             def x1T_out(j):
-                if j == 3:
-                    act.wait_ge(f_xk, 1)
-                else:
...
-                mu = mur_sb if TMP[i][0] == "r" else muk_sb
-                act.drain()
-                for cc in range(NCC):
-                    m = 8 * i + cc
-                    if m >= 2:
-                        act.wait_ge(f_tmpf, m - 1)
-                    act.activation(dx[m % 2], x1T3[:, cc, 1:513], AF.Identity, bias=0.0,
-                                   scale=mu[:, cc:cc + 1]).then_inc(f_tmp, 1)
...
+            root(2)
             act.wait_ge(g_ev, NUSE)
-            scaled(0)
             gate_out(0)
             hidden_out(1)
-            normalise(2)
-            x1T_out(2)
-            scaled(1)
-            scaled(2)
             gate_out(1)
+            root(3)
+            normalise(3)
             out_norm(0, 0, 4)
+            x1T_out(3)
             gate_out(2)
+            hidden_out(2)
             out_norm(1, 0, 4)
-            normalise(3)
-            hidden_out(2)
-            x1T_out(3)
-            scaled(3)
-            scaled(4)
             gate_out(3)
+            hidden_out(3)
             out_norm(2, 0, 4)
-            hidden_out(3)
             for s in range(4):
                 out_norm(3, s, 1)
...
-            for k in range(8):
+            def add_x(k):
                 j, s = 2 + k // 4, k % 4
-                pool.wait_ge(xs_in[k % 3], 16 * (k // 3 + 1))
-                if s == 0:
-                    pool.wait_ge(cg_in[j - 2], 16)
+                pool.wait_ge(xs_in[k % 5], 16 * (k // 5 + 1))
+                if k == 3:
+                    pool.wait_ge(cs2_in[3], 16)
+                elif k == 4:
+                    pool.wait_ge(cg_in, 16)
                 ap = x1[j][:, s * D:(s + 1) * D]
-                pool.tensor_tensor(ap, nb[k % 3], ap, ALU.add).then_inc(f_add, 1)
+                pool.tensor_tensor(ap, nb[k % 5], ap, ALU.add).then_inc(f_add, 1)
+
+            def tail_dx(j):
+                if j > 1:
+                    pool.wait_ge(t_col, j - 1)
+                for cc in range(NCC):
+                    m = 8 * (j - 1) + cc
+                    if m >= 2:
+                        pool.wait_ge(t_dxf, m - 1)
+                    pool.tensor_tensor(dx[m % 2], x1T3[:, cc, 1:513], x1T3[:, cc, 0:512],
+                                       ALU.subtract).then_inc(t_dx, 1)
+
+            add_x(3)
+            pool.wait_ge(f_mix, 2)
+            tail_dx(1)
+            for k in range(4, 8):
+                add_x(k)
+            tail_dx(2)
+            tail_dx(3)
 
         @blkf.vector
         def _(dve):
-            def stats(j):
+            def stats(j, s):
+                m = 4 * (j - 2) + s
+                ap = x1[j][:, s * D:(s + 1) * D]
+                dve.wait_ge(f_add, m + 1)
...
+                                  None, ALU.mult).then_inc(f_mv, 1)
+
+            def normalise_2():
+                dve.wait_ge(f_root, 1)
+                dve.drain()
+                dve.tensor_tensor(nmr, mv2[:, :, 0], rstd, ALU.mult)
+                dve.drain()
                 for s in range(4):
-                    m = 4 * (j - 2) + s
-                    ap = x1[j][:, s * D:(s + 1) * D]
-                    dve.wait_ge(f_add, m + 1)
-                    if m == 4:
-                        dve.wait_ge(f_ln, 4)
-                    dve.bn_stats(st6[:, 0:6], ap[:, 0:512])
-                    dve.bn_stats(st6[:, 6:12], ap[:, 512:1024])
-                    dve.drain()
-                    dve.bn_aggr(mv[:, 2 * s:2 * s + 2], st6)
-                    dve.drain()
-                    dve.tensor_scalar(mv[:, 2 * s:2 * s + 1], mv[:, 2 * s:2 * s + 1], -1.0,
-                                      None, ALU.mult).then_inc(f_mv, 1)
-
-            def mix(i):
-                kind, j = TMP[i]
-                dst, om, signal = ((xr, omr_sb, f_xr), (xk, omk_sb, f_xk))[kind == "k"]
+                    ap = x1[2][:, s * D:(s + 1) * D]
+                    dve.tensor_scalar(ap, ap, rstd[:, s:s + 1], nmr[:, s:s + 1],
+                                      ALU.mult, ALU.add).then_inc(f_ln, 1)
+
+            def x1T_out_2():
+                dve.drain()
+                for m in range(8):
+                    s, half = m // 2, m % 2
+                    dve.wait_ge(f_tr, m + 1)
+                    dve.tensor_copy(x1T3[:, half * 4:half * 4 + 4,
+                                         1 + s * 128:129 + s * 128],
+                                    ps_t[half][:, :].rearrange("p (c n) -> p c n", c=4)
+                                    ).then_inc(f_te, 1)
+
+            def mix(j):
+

• **What to do**: Every line above that carries the string "pool" should be copied.

• **Answer box**:
-                pool.wait_ge(xs_in[k % 3], 16 * (k // 3 + 1))
-                    pool.wait_ge(cg_in[j - 2], 16)
+                pool.wait_ge(xs_in[k % 5], 16 * (k // 5 + 1))
+                    pool.wait_ge(cs2_in[3], 16)
+                    pool.wait_ge(cg_in, 16)
-                pool.tensor_tensor(ap, nb[k % 3], ap, ALU.add).then_inc(f_add, 1)
+                pool.tensor_tensor(ap, nb[k % 5], ap, ALU.add).then_inc(f_add, 1)
+                    pool.wait_ge(t_col, j - 1)
+                        pool.wait_ge(t_dxf, m - 1)
+                    pool.tensor_tensor(dx[m % 2], x1T3[:, cc, 1:513], x1T3[:, cc, 0:512],
+            pool.wait_ge(f_mix, 2)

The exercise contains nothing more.